Logo Polskiego Radia
POSŁUCHAJ
PAP
Tomasz Kamiński 30.08.2010

Białoruś zapowiada wielkie prywatyzacje

Wiceszef administracji prezydenta Białorusi Leanid Anfimau zapowiedział możliwość prywatyzacji obiektów państwowych na wielką skalę.
Prezydent  Białorusi Aleksandr ŁukaszenkaPrezydent Białorusi Aleksandr Łukaszenkafot. East News

Miałoby to mieć miejsce w ciągu najbliższych kilku lat - podała w poniedziałek agencja Interfax. Rząd chce sprzedać w 2011 r. firmy warte 5 mld USD.

"Rząd nie widzi innej drogi rozwiązania problemu ujemnego salda (w handlu zagranicznym) spowodowanego wzrostem cen importowanych nośników energii, jak sprzedaż strategicznych obiektów należących do skarbu państwa" - powiedział Anfimau na konferencji prasowej poświęconej stanowi państwa. Dodał, że jedynie w taki sposób kraj może "uzyskać nowe oblicze".

Prywatyzacja sposobem na inwestycje

Z kolei wicepremier Andrej Kabiakou zaproponował wykorzystanie prywatyzacji jako środka przyciągania do kraju bezpośrednich inwestycji zagranicznych. Według niego rząd ma zamiar sprzedać w przyszłym roku przedsiębiorstwa państwowe o łącznej wartości około 5 mld USD.

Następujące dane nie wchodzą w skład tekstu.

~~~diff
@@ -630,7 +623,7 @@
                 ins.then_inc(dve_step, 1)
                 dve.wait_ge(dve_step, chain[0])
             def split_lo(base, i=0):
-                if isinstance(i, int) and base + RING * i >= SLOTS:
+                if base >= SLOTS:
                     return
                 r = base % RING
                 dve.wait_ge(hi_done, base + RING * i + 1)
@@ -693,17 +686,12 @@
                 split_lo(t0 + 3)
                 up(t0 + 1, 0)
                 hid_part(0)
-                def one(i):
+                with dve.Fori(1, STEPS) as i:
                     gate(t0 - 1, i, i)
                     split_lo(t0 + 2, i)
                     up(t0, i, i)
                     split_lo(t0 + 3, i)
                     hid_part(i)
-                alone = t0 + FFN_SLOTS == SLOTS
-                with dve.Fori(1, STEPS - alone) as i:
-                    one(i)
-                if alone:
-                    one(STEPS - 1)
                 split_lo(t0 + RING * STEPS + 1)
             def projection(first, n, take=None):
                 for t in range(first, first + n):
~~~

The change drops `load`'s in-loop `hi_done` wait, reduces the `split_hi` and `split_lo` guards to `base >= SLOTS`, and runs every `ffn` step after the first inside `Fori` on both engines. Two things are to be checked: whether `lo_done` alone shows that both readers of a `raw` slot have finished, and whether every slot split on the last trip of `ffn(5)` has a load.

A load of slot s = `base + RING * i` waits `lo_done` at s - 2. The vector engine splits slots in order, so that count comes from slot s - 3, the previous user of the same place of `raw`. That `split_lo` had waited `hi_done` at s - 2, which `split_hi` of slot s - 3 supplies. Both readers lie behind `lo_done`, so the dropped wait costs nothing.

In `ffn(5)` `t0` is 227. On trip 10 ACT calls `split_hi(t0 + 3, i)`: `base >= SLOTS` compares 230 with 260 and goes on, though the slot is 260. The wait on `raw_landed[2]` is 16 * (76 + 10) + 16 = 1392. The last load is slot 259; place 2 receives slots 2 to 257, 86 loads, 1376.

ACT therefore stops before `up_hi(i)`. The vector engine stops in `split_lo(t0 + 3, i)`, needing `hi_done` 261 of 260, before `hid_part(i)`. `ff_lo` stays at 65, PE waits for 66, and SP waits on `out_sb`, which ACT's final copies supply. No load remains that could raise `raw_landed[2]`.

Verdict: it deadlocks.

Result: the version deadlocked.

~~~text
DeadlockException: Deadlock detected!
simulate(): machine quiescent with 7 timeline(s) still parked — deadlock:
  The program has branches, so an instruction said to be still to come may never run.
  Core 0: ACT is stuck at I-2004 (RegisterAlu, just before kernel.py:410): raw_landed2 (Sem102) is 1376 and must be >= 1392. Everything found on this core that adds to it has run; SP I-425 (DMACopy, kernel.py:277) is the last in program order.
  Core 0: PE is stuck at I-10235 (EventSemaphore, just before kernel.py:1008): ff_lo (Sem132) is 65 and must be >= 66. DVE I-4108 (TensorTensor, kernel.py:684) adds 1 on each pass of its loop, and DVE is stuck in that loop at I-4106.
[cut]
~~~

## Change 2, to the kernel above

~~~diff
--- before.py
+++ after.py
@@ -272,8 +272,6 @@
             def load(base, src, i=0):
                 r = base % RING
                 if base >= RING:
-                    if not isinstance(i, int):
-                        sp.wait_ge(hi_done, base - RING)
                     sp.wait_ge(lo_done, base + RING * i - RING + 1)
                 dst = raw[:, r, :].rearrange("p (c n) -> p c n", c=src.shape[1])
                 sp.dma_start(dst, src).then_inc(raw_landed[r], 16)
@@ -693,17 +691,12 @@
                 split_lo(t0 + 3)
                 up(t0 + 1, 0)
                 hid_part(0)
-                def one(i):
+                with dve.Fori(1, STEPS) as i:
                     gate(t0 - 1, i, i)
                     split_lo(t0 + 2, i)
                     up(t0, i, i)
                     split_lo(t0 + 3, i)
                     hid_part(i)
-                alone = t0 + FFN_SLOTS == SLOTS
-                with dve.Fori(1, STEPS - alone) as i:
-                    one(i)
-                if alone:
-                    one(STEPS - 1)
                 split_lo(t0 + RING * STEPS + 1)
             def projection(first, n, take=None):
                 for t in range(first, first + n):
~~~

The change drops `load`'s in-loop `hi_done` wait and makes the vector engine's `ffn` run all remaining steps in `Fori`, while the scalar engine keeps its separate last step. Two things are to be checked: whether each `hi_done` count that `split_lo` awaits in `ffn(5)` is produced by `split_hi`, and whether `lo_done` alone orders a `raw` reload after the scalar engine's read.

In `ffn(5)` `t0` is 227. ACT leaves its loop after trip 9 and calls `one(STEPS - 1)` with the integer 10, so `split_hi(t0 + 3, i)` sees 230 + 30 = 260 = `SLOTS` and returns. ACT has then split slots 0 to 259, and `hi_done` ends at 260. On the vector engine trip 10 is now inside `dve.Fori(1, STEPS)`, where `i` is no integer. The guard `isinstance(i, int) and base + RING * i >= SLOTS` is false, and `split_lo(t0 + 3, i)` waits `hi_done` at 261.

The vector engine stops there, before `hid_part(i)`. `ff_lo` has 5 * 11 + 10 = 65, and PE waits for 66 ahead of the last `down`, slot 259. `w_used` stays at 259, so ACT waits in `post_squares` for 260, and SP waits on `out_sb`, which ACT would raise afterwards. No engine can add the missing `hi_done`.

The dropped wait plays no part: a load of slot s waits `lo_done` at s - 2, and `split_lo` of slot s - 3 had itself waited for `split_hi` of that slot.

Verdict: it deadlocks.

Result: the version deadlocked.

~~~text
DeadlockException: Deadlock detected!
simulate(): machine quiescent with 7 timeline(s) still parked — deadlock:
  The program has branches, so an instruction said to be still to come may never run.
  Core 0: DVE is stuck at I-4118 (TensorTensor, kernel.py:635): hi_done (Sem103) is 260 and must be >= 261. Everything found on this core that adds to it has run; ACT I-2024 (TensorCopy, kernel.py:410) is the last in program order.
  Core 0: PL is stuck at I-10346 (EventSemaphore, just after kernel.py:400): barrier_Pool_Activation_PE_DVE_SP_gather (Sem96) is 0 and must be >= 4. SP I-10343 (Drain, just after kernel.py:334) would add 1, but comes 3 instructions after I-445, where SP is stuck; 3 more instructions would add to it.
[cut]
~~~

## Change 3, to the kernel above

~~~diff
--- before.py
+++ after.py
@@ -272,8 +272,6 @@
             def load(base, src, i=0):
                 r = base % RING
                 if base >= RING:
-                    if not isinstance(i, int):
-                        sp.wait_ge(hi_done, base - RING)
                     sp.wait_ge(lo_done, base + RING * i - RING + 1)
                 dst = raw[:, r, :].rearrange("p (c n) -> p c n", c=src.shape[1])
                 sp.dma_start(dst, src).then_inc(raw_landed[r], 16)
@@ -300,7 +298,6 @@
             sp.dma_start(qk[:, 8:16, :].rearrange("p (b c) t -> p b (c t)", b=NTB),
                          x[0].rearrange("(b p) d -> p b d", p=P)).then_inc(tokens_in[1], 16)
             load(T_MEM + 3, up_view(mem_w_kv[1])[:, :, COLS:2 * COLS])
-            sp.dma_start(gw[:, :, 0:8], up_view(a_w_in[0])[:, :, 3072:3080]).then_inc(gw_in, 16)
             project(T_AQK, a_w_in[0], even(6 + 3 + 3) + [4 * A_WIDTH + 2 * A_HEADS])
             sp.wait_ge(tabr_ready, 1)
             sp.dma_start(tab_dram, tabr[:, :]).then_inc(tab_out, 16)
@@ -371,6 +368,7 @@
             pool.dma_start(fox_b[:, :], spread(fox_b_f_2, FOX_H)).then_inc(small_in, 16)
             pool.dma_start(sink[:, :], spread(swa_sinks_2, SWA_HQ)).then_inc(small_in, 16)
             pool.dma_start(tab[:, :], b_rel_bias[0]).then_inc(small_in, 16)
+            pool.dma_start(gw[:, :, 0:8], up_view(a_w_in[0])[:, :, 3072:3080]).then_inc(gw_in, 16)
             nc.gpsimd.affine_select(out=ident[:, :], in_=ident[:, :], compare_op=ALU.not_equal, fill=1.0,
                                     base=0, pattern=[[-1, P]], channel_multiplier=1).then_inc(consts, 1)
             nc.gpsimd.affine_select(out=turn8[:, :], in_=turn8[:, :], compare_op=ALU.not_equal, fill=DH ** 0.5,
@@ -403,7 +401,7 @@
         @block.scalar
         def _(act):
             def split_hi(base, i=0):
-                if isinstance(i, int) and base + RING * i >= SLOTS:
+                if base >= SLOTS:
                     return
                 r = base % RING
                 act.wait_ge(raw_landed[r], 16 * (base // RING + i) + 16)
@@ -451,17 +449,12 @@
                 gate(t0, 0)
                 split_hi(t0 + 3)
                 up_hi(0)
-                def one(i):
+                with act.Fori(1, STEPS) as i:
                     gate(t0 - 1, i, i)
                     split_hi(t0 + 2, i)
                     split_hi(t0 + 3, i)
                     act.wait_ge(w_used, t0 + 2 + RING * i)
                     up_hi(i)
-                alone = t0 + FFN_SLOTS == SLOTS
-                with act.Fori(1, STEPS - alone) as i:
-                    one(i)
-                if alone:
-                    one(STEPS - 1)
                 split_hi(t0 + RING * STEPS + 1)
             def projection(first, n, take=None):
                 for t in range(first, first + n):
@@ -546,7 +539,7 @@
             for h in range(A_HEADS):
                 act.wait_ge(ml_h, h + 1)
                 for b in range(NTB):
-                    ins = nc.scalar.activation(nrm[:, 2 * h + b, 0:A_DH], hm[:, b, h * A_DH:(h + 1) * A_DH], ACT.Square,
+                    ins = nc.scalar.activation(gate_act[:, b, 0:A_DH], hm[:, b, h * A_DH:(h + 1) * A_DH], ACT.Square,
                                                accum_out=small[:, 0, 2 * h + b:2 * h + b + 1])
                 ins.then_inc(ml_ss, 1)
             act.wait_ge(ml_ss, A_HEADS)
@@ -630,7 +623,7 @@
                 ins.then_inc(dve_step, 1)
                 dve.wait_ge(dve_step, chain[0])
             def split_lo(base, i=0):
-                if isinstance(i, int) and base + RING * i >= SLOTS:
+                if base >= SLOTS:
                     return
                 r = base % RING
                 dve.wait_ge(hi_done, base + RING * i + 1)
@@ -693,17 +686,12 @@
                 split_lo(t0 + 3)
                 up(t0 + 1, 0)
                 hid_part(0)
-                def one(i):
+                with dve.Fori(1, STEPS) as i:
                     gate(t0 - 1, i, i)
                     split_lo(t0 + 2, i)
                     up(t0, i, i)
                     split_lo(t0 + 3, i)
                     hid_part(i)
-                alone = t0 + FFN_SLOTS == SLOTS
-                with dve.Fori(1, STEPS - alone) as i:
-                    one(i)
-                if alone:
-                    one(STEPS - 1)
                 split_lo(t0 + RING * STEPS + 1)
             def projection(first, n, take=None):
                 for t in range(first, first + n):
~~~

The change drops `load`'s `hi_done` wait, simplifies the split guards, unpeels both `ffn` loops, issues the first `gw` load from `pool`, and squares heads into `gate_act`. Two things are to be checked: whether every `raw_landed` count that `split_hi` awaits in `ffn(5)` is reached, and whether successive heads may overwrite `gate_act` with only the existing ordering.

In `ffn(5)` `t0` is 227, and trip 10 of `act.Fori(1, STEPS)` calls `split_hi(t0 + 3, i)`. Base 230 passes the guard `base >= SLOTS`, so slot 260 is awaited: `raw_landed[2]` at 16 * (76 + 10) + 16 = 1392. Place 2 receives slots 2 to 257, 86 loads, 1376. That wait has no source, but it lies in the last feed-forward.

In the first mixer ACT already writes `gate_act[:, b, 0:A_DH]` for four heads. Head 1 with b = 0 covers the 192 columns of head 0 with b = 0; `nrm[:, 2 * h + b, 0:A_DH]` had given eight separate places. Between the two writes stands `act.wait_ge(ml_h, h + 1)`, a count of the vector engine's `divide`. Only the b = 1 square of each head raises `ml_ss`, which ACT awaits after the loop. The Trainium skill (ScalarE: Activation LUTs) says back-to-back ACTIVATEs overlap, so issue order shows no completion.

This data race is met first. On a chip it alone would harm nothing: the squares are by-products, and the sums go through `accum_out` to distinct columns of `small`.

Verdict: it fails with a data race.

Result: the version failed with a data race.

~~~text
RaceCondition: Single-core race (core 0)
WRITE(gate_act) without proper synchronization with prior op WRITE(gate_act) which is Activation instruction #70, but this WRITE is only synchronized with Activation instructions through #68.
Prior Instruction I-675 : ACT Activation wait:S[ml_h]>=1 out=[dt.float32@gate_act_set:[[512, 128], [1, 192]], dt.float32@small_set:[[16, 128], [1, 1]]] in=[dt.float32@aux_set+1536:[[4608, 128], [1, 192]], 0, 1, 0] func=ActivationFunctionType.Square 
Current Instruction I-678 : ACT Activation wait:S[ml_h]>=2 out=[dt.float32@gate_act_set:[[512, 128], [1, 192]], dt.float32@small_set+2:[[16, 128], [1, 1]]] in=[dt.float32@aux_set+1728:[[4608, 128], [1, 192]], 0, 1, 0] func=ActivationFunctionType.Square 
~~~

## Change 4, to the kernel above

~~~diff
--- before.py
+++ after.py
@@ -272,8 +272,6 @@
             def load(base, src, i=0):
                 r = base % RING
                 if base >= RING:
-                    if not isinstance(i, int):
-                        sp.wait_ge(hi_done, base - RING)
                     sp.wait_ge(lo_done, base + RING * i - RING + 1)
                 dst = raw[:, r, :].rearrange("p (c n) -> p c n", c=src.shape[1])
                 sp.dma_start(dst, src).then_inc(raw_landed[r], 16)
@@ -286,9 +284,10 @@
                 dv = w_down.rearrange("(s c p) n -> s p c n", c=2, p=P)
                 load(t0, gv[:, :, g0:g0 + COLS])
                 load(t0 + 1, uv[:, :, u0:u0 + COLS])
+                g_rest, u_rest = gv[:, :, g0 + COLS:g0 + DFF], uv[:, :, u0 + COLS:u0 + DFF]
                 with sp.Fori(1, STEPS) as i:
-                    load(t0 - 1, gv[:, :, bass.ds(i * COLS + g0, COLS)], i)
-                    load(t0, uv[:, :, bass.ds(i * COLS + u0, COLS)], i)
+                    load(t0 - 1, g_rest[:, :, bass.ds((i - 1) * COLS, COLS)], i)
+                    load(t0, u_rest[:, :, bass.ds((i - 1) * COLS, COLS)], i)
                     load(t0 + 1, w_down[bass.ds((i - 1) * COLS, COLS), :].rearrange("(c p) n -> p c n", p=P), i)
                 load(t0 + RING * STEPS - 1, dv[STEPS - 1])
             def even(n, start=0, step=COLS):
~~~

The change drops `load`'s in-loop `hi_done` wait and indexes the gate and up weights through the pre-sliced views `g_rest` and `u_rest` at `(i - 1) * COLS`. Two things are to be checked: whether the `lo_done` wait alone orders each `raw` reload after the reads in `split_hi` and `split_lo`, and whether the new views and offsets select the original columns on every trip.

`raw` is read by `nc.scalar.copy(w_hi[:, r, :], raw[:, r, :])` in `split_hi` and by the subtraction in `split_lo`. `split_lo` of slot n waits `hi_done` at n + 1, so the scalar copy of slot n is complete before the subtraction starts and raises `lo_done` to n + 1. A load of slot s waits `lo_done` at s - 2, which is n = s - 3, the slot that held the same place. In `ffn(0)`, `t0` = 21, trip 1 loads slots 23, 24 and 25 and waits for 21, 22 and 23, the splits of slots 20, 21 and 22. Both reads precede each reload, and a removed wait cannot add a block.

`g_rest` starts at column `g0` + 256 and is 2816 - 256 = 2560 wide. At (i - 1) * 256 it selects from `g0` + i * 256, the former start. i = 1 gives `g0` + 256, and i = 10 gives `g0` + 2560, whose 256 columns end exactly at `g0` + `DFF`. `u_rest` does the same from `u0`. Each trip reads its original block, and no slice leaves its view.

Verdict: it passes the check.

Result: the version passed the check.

Obserwatorzy w Mińsku wiążą aktywizację planów prywatyzacyjnych rządu z piątkowym wystąpieniem prezydenta Alaksandra Łukaszenki, w którym zauważył on, że w ciągu pierwszych siedmiu miesięcy bieżącego roku wykonanie planów rozwoju gospodarki białoruskiej zostało "de facto zawalone".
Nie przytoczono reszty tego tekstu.